One of the papers that I like the most on this journey of getting nets to simulate stuff is this one. The results are kinda cool but more importantly the code and data is available. I tried for many hours but could not get the code to run on the gpu. Too many tensorflow and driver compatibility problems as the code used an old version of tensorflow. Not a problem. I shall simply reimplement it myself in pytorch. Something something education!

Exploring the dataset

I first downloaded the WaterDrop dataset. It’s a could of gigs. Let’s take a look at the statistics of the particle positions, vels, and accelerations for a single example: Compare this to the statistics here and it actually looks basically the same.

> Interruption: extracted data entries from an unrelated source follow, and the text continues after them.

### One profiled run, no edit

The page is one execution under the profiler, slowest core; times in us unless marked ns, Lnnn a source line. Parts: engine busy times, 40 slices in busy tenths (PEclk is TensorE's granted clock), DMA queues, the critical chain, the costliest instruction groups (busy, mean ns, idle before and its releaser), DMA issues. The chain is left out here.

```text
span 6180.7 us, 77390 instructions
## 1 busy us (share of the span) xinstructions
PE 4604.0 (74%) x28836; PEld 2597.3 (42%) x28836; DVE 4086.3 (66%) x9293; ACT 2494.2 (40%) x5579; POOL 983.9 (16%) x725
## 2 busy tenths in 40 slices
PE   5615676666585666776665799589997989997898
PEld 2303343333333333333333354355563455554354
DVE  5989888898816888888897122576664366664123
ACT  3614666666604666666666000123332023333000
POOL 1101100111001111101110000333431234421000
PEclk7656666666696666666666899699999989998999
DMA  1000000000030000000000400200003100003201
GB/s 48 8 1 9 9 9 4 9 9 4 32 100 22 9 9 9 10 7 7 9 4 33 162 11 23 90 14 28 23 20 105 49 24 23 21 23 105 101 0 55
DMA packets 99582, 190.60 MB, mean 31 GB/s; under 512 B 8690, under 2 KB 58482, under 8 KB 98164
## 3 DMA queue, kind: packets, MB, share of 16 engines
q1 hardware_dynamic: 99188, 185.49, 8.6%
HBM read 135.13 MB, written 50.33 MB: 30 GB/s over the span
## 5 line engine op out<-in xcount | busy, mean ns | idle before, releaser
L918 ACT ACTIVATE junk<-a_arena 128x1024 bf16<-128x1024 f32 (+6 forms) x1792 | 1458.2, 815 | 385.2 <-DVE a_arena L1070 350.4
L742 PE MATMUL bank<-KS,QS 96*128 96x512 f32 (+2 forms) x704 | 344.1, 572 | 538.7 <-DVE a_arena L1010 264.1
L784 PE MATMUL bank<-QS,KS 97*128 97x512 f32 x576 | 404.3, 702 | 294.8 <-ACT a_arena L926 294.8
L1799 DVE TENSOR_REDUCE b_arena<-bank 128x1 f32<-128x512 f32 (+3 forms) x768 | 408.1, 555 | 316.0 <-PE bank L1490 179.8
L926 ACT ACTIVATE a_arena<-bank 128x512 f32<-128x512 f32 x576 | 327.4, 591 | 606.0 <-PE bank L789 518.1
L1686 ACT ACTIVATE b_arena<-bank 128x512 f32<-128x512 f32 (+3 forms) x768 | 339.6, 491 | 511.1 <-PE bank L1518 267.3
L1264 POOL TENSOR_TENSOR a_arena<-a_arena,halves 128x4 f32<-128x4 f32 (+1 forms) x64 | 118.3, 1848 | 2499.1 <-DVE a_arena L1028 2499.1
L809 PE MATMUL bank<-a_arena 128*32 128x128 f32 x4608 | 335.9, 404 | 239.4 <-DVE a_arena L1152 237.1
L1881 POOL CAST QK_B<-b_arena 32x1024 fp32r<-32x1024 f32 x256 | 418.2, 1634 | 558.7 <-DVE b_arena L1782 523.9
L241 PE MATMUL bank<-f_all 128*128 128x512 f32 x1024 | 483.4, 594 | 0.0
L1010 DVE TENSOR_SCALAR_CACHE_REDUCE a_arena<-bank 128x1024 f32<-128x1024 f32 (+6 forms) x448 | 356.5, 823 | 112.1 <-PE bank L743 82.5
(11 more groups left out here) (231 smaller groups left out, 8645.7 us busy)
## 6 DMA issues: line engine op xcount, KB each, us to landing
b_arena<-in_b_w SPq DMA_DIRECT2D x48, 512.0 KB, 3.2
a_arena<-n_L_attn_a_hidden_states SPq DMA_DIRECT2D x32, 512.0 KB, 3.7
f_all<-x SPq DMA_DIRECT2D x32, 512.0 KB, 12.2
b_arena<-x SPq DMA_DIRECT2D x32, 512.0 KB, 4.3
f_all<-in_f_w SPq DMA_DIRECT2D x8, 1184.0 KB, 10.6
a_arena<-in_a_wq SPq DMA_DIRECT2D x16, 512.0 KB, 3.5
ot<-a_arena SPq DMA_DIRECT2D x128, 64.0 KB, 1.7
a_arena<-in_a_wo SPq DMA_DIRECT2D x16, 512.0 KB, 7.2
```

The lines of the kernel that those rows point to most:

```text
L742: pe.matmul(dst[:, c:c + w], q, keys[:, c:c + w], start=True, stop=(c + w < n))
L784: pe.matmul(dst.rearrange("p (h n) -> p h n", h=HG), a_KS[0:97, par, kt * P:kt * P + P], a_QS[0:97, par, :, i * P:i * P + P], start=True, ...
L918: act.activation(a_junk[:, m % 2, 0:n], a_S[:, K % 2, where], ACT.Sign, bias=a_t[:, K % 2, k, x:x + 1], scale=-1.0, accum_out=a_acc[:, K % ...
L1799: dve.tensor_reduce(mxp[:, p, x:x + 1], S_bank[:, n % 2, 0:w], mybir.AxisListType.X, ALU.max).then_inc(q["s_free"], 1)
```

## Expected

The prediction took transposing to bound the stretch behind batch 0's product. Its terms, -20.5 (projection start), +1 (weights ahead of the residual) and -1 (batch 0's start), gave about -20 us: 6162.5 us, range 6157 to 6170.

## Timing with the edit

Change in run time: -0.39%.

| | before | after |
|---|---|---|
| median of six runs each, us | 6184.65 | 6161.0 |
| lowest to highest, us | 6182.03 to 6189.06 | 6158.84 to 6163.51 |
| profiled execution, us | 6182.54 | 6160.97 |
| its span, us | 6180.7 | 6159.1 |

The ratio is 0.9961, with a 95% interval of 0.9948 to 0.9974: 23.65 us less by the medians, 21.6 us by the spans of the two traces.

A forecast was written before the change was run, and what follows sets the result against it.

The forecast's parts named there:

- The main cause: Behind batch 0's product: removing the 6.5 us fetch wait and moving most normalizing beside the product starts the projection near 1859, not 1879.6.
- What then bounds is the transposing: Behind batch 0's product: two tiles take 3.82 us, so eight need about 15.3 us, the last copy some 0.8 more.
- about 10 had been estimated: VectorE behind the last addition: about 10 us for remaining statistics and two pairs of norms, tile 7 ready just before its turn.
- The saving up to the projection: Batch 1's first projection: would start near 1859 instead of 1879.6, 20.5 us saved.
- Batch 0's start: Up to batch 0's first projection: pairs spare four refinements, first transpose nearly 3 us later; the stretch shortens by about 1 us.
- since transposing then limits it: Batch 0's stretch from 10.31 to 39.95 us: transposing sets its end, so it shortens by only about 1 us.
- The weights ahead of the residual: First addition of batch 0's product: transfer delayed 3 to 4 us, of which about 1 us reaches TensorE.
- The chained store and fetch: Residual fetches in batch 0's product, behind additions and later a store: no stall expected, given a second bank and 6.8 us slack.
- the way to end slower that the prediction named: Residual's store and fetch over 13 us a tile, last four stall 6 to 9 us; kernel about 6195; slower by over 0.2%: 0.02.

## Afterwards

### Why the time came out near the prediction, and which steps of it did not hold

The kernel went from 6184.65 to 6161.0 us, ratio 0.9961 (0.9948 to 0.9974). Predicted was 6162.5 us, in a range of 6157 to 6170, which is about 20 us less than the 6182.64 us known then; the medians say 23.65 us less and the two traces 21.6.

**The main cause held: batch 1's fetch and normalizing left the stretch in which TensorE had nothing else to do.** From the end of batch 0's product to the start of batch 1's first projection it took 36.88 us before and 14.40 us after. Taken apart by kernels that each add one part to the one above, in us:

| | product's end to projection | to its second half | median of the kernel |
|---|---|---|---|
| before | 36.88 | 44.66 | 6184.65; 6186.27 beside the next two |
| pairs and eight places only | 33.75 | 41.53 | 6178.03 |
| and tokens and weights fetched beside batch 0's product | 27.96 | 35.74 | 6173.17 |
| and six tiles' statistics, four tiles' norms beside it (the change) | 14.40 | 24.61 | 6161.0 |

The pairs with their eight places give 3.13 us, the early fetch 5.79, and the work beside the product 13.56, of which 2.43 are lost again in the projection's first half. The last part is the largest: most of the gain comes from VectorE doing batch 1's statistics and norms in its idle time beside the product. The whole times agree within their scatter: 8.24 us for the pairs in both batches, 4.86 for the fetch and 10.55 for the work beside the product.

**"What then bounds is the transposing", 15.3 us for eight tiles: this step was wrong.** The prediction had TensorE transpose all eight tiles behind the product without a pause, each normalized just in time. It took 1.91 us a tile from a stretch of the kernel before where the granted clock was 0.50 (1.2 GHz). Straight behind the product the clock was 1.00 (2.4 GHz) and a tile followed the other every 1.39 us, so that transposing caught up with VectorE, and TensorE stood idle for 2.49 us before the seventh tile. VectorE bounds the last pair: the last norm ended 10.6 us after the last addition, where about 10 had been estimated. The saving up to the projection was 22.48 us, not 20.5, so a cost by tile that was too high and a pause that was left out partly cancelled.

Maybe the n body problem is actually pretty representative after all…

Single trajectory

As a first order of business let’s train a model on a single trajectory with the simplest possible model:

class WaterManual(torch.nn.Module):
 
    def __init__(self, num_features: int):
        super().__init__()
        self.hidden_size = int(num_features * 2)
        self.input_conv = Linear(num_features, self.hidden_size)
 
        self.hidden_conv1 = Linear(self.hidden_size, self.hidden_size)
        self.hidden_conv2 = Linear(self.hidden_size, self.hidden_size)
        self.output_conv = Linear(self.hidden_size, num_features) 
 
        # pytorch leaky rely activation:
        self.act = LeakyReLU()
 
 
    def forward(self, x):
        if x.ndim == 2:
            x = x.unsqueeze(0) # batch size 1
        orig_shape = x.shape
 
        x = x.reshape([x.shape[0], -1])   # Flatten input features
 
        x = self.input_conv(x)
        x = self.act(self.hidden_conv1(x))
        x = self.act(self.hidden_conv2(x))
        x = self.output_conv(x)
 
        x = x.reshape(orig_shape)
        return x.squeeze()

A basic MLP with two hidden layers. The examples in the dataset all have different sizes but this isn’t a problem for this contrived and overfit example.

Training

Here is the result of training on a single trajectory with two hidden layers: Absolutely textbook. And here is what it looks like when the model does projection: I am stunned. The model was trained to predict the positions at t+1 from time t but here I made the model predict all 1000 sequential steps in succession, so the divergence here is the accumulated error. This is an astoundingly easy problem compared to what I was dealing with before.

Losses between timesteps:

Just for comparison here is what happens when you diff adjacent timesteps and plot the mean squared error for the first 1000 datasets: So a model that has a mse of 1e-7 is doing ok, but could be better. We can see that there is quite a bit lower error in the y axis. This is a dataset of drops of water falling down so I assume that this is just the drop being close to stationary at the start.